I still have some medical documents on my refrigerator door from last December.
I put them in plain view for easy reference when we brought them home from Texas A&M College of Veterinary Medicine after one of our dogs, Lady, had a run-in — literally, head-first, right between the eyes — with our boat trailer the week before Christmas while she was chasing a squirrel. Our veterinarian sent us immediately to TAMU for emergency care for her head wound.
I left the instructions for her recovery on the fridge door because of the additional information the documents included about possible future side effects of head trauma. Among the side effects were seizures and vision problems.
She seemed to have recovered well, when, one Sunday afternoon in February, she appeared to be having a problem getting out of her bed under the living room coffee table. She couldn't get up. Then she started quivering, and then I noticed the drool from her mouth.
I did exactly as the instructions told me, should these symptoms appear. I talked calmly to her, stroking her back and reassuring her she would be alright.
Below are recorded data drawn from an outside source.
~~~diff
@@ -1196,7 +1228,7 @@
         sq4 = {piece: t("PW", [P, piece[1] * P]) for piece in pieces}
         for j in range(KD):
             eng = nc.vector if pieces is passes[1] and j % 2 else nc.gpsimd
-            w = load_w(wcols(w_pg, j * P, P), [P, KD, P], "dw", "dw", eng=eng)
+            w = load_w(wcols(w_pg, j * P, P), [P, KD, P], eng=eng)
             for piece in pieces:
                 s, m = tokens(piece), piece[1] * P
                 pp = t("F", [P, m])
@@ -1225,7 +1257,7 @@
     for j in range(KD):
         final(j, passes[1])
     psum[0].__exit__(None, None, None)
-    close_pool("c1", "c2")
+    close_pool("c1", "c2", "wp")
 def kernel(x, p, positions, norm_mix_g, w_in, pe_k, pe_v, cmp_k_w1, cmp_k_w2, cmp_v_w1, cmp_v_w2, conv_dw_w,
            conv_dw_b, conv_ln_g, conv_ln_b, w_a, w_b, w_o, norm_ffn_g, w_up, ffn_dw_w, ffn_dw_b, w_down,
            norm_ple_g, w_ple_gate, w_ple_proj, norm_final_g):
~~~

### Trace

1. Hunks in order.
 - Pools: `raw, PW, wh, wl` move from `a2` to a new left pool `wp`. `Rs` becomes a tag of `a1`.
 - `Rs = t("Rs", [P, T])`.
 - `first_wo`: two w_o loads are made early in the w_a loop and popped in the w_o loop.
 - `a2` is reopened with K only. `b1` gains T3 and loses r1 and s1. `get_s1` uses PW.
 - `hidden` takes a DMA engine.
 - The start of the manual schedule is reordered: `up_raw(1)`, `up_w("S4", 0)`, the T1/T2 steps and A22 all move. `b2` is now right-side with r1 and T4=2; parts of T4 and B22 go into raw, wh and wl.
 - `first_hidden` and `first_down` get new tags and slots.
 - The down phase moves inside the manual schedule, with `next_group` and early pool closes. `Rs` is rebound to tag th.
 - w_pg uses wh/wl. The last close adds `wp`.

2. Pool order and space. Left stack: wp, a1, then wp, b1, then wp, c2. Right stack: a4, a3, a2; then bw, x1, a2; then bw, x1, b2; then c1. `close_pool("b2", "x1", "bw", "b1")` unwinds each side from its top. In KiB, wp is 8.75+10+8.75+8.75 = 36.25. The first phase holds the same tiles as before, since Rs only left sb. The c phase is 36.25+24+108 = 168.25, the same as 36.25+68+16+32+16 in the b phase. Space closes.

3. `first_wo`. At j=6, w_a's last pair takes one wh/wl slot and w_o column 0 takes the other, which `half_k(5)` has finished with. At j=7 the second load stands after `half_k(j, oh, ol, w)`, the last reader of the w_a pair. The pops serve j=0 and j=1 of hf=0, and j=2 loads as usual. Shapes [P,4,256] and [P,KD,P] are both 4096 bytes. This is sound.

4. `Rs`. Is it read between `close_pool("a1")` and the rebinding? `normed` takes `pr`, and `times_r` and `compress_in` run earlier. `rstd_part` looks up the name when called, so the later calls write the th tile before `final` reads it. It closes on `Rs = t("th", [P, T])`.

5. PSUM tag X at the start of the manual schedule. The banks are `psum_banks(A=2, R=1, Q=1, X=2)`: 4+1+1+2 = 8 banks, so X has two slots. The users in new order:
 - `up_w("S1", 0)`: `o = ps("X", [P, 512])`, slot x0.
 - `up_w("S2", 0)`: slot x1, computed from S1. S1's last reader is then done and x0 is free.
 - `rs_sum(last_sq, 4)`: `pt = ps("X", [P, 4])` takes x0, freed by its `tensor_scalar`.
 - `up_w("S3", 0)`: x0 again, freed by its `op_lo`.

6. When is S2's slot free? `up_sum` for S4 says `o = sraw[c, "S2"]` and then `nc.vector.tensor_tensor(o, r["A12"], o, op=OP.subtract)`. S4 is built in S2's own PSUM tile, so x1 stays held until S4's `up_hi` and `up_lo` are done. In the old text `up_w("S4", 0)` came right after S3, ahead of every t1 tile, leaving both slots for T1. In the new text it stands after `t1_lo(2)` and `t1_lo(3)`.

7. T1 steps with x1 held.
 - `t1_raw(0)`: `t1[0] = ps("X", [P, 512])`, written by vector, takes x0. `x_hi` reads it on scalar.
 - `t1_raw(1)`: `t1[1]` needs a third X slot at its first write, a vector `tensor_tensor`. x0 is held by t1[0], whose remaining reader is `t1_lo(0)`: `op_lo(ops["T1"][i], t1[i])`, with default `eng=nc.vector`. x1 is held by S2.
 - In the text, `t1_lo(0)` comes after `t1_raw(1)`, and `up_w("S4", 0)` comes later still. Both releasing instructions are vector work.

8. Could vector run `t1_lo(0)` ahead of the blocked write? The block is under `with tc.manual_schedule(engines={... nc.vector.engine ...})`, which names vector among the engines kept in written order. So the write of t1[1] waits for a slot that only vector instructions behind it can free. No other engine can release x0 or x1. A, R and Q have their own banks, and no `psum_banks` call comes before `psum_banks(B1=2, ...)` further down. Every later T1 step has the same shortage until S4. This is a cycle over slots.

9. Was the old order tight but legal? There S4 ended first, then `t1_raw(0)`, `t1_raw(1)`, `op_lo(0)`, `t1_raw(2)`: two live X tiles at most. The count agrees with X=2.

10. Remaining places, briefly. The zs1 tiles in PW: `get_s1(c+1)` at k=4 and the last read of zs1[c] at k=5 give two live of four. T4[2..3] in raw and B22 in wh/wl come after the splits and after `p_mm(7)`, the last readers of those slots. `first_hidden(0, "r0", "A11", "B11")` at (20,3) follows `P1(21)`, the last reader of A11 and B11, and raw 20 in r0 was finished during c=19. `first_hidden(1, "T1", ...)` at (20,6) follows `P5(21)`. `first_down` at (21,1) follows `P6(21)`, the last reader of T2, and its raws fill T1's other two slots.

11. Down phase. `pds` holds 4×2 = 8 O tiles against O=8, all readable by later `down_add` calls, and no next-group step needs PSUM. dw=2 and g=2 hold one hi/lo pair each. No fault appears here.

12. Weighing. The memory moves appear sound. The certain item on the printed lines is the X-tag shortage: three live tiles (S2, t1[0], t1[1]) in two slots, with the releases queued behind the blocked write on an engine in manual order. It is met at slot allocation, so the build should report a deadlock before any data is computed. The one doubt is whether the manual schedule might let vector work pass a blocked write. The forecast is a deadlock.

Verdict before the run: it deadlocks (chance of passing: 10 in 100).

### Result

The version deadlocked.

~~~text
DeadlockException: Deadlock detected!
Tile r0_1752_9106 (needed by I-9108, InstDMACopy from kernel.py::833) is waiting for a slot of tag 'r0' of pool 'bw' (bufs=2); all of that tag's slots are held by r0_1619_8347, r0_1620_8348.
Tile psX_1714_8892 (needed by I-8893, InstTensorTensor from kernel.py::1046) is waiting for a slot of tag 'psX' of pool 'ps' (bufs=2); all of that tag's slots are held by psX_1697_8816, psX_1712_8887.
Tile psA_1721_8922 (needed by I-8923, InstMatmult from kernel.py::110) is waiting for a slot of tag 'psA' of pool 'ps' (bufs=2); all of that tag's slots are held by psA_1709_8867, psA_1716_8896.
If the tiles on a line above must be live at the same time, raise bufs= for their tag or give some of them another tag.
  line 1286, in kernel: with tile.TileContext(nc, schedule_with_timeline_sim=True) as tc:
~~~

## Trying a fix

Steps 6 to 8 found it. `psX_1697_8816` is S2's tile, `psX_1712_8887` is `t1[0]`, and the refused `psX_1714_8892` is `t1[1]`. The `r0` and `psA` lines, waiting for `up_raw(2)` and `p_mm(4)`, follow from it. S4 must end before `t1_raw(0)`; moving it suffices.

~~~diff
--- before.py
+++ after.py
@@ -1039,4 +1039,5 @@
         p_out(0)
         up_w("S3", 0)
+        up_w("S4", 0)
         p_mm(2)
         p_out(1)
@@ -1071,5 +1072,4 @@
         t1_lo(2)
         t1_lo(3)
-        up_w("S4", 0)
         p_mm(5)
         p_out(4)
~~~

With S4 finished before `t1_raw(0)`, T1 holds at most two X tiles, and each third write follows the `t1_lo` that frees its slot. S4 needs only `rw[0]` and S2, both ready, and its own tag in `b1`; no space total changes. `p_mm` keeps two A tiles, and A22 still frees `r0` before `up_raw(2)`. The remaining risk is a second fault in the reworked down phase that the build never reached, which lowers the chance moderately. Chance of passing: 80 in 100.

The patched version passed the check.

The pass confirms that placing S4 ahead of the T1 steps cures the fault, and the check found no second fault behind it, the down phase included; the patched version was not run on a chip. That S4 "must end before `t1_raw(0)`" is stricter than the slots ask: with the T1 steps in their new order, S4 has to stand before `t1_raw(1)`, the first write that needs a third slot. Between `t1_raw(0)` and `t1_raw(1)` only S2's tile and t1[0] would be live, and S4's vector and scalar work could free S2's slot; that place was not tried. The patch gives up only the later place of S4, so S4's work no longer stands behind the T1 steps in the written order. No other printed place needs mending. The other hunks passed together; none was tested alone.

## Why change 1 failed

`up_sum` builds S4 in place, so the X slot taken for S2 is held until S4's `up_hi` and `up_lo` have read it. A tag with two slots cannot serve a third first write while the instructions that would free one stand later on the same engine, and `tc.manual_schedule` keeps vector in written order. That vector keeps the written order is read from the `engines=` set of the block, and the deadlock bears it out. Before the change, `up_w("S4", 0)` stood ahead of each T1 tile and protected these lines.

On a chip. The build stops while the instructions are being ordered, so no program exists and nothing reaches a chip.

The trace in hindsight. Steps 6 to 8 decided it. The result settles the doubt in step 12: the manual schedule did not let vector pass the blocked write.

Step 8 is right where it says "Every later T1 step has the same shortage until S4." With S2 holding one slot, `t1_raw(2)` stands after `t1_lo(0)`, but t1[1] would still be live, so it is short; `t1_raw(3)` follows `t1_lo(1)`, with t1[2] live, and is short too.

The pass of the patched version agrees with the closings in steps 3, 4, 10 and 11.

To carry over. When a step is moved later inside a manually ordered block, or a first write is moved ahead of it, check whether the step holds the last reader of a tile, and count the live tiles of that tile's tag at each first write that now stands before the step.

The mild seizure lasted only a few seconds. Within a couple of minutes, she up and walking around. She didn't seem to have a problem with her balance. She seemed fine again.
I made the notation of the date and what happened on the documents on the fridge, and I called my vet the next day to tell him what had happened. I was told to keep an eye on her and make notes if anything happened again. He said there was medication that could help, should the seizures become more frequent or more severe.
Luckily, they have not. To our knowledge, nothing has happened since. That doesn't mean that she might not have had a seizure when we weren't at home. But she seems to be doing fine.
She's back to squirrel chasing, running around the yard and making mischief with her brother, Lucky.
In fact, she and Lucky spent last Sunday afternoon doing nothing but running from tree trunk to tree trunk, seeking the ever-elusive and always taunting squirrel.
They would occasionally take a break to lounge in the sun on our deck. Then they would catch a glimpse of a bushy tail scampering across the yard and explode across the deck, down the stairs and across the neighbor's yard.
With the exception of two questionable squirrel deaths a couple of years ago, I don't think they have ever caught a squirrel. I call the demise of the two dead squirrels I found in our yard and the neighbor's yard "questionable," because I'm not sure how they died. I'm not sure if one of our dogs actually caught the squirrels, or if it was a neighbor's dog, or if the three of them tag-teamed the catch-and-kill maneuver. We've found no dead squirrels since.
Squirrel chasing actually provides some pretty good exercise for our dogs. If it weren't for the hazards associated with running into things at 40 miles an hour, I wouldn't mind them chasing squirrels.
As it is, with Lady's past history of knee surgery and then head trauma associated with squirrel chasing, I get a little concerned when they fly down the deck stairs. I'm afraid they might misjudge distance and slam into a tree trunk.
I don't know if I can stand another emergency trip to A&M.
Aside from keeping them locked up in our house or confined to the courtyard, I don't know what else to do, other than let them chase squirrels, birds and anything else that ventures into our yard.
Still, I'm leaving Lady's medical history, along with the emergency numbers to Texas A&M and our veterinarian's numbers in plain view — just in case.